▶ _Activity_
Look through the data below for the string "else", and copy every line where it turns up.

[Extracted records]
------------

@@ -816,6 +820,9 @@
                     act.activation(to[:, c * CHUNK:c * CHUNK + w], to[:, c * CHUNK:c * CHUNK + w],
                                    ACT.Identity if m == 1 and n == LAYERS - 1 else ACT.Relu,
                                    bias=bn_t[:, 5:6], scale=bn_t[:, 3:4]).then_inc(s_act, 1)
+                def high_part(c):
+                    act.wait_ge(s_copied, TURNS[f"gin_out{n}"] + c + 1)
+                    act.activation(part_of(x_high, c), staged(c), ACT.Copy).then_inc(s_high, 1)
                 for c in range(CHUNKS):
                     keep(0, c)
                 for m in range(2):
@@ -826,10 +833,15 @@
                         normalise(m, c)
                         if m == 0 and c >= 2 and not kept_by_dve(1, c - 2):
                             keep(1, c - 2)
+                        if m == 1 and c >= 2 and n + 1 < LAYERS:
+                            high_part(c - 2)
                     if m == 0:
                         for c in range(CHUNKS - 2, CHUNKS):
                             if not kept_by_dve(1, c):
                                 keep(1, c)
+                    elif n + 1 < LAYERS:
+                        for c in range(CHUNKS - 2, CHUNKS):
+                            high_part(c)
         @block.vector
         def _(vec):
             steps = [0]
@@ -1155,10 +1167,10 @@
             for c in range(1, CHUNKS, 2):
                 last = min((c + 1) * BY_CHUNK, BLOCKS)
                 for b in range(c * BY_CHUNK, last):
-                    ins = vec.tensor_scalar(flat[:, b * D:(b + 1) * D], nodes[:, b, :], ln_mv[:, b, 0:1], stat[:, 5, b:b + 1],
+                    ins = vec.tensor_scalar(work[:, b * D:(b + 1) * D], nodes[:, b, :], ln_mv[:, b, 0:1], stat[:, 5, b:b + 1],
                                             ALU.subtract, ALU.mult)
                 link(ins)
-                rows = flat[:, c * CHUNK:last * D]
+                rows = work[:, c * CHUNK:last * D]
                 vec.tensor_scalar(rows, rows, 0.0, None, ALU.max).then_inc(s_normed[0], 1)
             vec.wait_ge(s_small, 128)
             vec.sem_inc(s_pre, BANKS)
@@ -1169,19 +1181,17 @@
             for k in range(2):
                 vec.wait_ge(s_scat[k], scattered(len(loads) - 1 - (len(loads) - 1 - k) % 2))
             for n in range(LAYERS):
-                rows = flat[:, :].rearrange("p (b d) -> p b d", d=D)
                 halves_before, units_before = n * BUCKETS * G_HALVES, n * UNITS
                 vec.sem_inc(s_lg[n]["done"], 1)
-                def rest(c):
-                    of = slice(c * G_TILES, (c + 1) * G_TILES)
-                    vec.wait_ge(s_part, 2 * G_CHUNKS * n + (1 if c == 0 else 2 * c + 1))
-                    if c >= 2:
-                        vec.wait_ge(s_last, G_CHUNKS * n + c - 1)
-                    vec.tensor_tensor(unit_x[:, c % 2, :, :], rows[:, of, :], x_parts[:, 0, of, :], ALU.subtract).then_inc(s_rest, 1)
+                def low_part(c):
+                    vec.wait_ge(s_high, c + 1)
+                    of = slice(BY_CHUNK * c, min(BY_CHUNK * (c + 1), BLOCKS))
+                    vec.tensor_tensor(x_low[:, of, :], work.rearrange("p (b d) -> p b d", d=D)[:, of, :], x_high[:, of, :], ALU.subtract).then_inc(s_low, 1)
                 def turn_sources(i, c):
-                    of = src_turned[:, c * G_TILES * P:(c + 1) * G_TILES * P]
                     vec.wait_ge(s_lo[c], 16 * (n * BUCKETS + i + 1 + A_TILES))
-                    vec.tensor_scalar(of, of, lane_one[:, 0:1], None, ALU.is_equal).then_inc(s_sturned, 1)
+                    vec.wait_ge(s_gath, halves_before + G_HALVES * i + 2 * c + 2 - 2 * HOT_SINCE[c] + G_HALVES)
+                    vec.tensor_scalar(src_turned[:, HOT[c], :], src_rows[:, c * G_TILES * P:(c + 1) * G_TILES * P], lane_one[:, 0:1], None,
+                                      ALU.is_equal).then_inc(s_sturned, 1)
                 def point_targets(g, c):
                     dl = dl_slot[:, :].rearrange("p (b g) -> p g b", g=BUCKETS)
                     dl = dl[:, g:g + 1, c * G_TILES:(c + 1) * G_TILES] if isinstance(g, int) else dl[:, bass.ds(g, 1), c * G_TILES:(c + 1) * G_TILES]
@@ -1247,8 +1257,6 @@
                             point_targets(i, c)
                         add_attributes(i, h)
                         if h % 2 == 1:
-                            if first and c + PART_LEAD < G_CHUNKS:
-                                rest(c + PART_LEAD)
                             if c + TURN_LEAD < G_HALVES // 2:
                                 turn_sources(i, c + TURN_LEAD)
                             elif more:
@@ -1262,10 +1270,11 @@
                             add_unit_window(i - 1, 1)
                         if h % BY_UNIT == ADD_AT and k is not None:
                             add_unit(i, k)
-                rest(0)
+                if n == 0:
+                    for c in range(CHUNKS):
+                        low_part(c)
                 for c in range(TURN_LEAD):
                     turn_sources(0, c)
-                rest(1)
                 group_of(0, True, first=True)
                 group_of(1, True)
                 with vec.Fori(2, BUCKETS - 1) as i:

------------

▶ _Response box_
                                    ACT.Identity if m == 1 and n == LAYERS - 1 else ACT.Relu,
-                    vec.wait_ge(s_part, 2 * G_CHUNKS * n + (1 if c == 0 else 2 * c + 1))
                     dl = dl[:, g:g + 1, c * G_TILES:(c + 1) * G_TILES] if isinstance(g, int) else dl[:, bass.ds(g, 1), c * G_TILES:(c + 1) * G_TILES]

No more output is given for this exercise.